In an interview with Inverse, Ruth E. Carter explained how research into various African tribes, such as the Himba, Turkana, and Masai, shaped the costuming for the Wakandan royal guard, the Dora Milaje.
“When you look at the Turkana or the Masai, you see them wearing this beautiful red that’s vibrant,” she said, “So I bumped up the red so that if you see ten Dora Milaje together, it felt like twenty, because of that imposing color coming at you. This fiery red.”
The Ndebele people of South Africa, whose women wear brass and copper rings that symbolize a bond to their husbands, also influenced both Carter and Coogler to give the Dora Milaje a unique piece of tactical gear .“Ryan wanted them to feel like armor,” Carter said.
For Beachler, there were ten months of research and careful thought into the lifestyles Wakandans lead.
“I drew from a lot of different places,” Beachler told Film School Rejects, “and keeping the tradition involved in the aesthetic and the design language was of the utmost importance, because it’s about black representation, the black future and agency using architecture and history and science and myth and biomimetics, and biomorphosis, and all of that went into the design.”
Philosophically, Beachler said it’s not Vibranium that defines Wakanda, but the people.
“Technology is there to serve our lives, not for us to serve technology,” she told CityLab. “And I think that’s why people responded to Wakanda on this massive level: people.”
In an interview with Pitchfork, the Swedish-born composer Görranson revealed his research that involved traveling to West and South Africa to absorb its musical identities. He traveled with local musicians “for months in preparation.”
“After I read the script and learned about Wakanda, I thought a lot about what music they would have there. It could be anything!” he said. “But it’s still in Africa, and music from Africa is a language—it has a purpose. You don’t just play music for people to hear, every rhythm is written for a specific reason—for a ceremony, for the king.”
Part of Görranson’s research involved discovering music lost to colonization.

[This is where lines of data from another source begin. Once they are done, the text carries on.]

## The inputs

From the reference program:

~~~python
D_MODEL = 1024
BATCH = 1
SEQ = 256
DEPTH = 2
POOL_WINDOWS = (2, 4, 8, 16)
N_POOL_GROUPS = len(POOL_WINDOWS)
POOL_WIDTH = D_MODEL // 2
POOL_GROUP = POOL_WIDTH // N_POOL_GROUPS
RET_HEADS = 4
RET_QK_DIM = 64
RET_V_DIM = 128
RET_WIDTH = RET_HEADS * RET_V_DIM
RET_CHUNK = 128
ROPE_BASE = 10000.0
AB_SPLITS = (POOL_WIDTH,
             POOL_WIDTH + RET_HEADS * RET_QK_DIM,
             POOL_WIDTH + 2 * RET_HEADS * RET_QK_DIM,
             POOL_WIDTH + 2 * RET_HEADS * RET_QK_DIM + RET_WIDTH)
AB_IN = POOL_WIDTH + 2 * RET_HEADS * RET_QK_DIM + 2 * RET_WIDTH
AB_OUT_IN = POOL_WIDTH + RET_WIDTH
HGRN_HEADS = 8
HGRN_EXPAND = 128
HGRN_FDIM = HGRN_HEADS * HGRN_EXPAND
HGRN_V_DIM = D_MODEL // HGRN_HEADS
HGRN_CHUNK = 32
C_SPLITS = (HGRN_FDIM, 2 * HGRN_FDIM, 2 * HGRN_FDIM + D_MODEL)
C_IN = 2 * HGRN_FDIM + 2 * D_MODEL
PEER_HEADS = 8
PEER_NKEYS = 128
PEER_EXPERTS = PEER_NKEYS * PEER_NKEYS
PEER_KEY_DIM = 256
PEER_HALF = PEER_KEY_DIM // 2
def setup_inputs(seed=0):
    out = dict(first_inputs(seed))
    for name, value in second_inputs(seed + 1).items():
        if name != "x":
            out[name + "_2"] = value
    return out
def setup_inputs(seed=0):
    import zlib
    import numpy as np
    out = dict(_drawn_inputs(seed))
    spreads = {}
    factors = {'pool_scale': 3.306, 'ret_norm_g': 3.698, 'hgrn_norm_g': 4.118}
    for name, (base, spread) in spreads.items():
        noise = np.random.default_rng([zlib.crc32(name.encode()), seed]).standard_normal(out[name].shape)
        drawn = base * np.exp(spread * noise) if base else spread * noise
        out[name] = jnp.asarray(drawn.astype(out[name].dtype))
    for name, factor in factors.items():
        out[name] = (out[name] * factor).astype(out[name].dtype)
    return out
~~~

An archive of 20,000 records recorded by “a British guy who went around to thousands of different tribes in Africa” was one of Görranson’s biggest resources. “A lot of that music doesn’t exist anymore because of colonization. So I spent a lot of time listening to these recordings and discovering.”
Just as Stan Lee and Jack Kirby introduced a revelatory idea such as Wakanda — a technologically advanced, free African nation — in mainstream comic books, so have the filmmakers of Black Panther to a worldwide audience. While the film isn’t deemed “Best Picture,” that Wakanda was celebrated amidst the glitz and glamour of Tinseltown’s premier night is its own reward. As Carter said onstage during her speech, “This has been a long time coming.”